Most compression techniques trade space for time: while the compressed
file takes up less memory, it has to be decoded before its contents are
intelligible. In applications where memory is in short supply but data
needs constant updating, it can be prohibitively time consuming to keep
decompressing a file, modifying it, and then recompressing it. As a
result, such applications — monitoring Internet traffic, for instance,
or looking for patterns in huge collections of scientific data — often
use a type of compression called linear compression. With linear
compression, a computer program can modify the data in a compressed file
without first decoding it.
Last year, Associate Professor Piotr Indyk of MIT's Computer Science and
Artificial Intelligence Laboratory and his graduate student Radu Berinde
introduced two different versions of a new linear-compression algorithm
that perform as well as any yet invented — and for some applications,
better. Both versions of the algorithm, however, had limitations: under
certain extreme conditions, they’d just stop working. But this fall, at
the Allerton Conference on Communication, Control, and Computing hosted
by the University of Illinois at Urbana-Champaign, Indyk and Berinde
presented a new version of the algorithm that combined the advantages of
its predecessors and overcame their drawbacks.
“The two previous algorithms each had their own faults,” says Deanna
Needell, a postdoc at Stanford who helped develop one of the other
leading linear-compression algorithms. “And this tends to be the case in
many situations in this area, that if you have two algorithms, one is
good at one thing and the other is good at another. And [the new
algorithm] sort of merged the two benefits. It’s like, here’s this
algorithm that does both of the good things.”
Some compression techniques, like the zip algorithm commonly used for
Internet downloads, are what’s called “lossless”: when you unzip the
zipped version of a file, you recover every bit of the original. Other
compression techniques are “lossy”: the MP3 version of a song, for
example, takes up about a tenth as much space as the CD version, but it
irreversibly discards a lot of subtle audio data.
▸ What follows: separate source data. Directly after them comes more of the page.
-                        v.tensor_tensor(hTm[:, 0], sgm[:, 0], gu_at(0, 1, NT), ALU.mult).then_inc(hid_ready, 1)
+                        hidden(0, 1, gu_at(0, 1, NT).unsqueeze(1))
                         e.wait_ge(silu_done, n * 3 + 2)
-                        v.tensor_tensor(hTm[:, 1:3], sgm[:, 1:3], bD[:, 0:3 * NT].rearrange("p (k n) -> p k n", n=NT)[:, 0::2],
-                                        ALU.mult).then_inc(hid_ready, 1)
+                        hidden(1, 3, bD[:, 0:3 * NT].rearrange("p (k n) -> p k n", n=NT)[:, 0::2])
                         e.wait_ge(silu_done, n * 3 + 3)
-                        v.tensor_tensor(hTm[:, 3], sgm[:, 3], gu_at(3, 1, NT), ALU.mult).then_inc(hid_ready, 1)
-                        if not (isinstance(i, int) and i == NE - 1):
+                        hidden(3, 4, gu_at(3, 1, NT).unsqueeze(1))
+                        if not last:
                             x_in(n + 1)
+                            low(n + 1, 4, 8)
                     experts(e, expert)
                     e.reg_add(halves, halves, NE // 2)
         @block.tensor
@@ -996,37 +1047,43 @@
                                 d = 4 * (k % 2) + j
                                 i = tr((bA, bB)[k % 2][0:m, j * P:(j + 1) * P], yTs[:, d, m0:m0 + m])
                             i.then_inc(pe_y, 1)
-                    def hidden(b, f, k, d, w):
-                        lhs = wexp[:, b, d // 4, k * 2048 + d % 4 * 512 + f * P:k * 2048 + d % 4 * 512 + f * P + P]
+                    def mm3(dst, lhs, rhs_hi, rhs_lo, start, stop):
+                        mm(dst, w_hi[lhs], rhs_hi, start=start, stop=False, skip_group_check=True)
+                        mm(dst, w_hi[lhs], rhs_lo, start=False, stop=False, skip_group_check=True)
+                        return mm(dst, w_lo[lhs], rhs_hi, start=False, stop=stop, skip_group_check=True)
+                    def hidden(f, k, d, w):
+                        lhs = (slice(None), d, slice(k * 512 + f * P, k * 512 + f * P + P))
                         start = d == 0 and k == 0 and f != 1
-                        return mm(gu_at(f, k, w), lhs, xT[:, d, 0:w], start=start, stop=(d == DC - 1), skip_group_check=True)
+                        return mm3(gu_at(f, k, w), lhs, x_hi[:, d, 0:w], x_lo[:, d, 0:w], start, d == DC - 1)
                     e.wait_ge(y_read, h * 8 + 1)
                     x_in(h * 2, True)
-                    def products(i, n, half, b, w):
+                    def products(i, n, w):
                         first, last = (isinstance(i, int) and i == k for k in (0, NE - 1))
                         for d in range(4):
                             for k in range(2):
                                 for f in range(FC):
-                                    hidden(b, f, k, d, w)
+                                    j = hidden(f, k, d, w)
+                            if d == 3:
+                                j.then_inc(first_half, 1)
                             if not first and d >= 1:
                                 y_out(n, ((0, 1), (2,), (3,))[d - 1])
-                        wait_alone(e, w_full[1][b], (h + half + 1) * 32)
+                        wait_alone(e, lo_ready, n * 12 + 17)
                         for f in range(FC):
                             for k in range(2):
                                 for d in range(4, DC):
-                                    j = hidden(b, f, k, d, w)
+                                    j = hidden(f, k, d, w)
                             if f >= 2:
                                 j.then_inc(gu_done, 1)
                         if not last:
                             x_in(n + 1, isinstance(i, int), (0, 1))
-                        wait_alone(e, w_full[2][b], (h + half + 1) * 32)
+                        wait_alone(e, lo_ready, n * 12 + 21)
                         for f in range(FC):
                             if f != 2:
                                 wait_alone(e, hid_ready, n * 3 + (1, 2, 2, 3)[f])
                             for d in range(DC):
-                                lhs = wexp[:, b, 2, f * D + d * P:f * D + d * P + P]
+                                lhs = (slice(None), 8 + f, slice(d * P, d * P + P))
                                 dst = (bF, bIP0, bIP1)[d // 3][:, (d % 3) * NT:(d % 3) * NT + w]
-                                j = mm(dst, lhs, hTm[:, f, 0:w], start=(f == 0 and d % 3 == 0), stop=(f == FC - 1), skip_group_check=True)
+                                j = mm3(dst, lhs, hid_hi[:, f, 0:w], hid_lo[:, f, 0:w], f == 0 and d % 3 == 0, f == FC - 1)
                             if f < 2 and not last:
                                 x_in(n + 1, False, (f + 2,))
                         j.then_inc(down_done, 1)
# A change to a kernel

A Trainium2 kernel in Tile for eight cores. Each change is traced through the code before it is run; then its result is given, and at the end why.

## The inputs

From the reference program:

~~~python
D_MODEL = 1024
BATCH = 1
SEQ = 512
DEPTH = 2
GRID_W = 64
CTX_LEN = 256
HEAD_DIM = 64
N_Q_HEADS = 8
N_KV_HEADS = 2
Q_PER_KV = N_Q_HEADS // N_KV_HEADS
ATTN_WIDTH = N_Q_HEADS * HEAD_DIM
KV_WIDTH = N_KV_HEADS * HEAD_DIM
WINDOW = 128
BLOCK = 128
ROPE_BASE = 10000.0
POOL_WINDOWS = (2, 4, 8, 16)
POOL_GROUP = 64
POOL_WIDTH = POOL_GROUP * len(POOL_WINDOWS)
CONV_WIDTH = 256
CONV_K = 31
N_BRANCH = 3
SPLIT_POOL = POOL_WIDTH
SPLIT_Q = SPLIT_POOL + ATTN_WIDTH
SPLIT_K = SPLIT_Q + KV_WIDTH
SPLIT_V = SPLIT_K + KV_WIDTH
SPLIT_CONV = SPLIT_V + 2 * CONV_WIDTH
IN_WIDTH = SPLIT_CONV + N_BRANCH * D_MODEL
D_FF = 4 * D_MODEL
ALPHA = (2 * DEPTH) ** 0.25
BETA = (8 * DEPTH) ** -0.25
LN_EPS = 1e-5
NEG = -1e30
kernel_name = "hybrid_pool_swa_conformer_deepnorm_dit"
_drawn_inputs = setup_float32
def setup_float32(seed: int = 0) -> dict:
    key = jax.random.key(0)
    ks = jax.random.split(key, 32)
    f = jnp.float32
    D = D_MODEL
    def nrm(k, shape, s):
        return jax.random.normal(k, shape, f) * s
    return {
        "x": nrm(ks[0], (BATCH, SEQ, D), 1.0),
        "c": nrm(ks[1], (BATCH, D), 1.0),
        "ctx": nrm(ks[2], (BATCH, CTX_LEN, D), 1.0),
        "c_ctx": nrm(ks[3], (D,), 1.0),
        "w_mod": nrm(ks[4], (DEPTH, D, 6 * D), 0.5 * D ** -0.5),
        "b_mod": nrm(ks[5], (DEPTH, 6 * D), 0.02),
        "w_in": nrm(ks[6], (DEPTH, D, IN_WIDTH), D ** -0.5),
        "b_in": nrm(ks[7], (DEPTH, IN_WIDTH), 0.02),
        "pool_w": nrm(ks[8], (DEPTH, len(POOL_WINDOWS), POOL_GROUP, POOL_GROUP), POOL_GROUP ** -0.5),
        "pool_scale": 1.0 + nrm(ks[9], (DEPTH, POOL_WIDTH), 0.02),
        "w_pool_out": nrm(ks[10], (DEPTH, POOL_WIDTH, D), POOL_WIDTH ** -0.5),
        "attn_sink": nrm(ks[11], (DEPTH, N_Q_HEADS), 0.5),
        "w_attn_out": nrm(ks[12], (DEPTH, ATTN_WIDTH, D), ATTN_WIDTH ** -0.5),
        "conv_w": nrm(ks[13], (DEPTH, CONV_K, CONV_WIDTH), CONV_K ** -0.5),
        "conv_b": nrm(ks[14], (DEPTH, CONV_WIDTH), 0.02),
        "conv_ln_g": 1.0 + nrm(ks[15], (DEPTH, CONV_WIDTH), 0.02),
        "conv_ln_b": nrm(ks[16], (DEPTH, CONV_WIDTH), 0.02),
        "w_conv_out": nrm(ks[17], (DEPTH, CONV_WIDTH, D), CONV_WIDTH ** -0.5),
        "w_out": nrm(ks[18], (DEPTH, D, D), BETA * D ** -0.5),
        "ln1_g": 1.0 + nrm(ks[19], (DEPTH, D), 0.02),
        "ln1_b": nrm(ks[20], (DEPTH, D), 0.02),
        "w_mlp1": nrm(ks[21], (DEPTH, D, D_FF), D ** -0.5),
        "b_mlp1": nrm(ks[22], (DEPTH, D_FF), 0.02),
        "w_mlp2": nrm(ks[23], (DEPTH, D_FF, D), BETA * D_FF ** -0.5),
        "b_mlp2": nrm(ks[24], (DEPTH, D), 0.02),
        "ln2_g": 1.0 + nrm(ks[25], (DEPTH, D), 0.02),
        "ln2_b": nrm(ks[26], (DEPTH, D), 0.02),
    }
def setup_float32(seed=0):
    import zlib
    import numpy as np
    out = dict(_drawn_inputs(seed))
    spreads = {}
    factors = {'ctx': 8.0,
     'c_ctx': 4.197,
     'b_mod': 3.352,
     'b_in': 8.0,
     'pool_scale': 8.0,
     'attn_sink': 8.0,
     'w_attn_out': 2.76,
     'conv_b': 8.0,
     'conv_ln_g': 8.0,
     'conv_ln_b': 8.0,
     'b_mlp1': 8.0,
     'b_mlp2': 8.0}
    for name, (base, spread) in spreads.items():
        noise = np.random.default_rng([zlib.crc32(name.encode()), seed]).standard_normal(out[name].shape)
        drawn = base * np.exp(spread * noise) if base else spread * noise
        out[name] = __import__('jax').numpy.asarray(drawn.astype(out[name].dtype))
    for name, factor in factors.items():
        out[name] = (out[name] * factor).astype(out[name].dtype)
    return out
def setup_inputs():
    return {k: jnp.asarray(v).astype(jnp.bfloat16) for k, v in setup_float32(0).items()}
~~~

Linear compression is lossy: expanding the compressed file doesn’t give
you all the data in the original. But for many applications, that
doesn’t matter. Take, for instance, Internet traffic monitoring. Packets
of data traveling over the Internet pass through a succession of
special-purpose computers called routers; each router examines the
packet’s ultimate destination and tells it where to go next. There’s no
way a router could store information about all the packets that pass
through it in the course of a day, but with linear compression, it can
store an approximation. Decoding the data can still disclose what Indyk
calls the “heavy hitters” — the sites that are sending and receiving the
most packets — which is what most researchers are interested. In other
applications, the heavy hitters might be the members of a large
population whose blood tests positive for a disease, or the
concentrations of particular molecules in a chemical sample.
Going the distance
According to Indyk, there are three principal criteria for evaluating
the performance of a linear-compression algorithm. One is the degree of
compression: how much smaller the compressed file is than the
uncompressed data. The second is recovery time: how long it takes to
decode the compressed data. (Indyk says that some of the early
linear-compression algorithms would take “hours or even days” to
reconstruct an image captured by a one-megapixel camera.) And since
linear compression is lossy, the third is how accurately the algorithm
can reconstruct the original file.
In the last seven years, Indyk says, the field has progressed to the
point where linear-compression algorithms can perform well along any two
of those three parameters at the expense of the third. Indyk and Berinde
chose to trade some fidelity in reconstruction for efficient extraction
and good compression. Indeed, Indyk and some of his other students have
recently demonstrated that there’s a mathematical limit to how much
space savings linear compression can afford — and his and Berinde’s
algorithm reaches it.
The insight behind the MIT researchers’ algorithm is fairly technical,
but Indyk tried to explain it in layman’s terms. If you take two very
different files — strings of ones and zeroes — of similar size, “the
difference between them has a geometric interpretation,” Indyk explains.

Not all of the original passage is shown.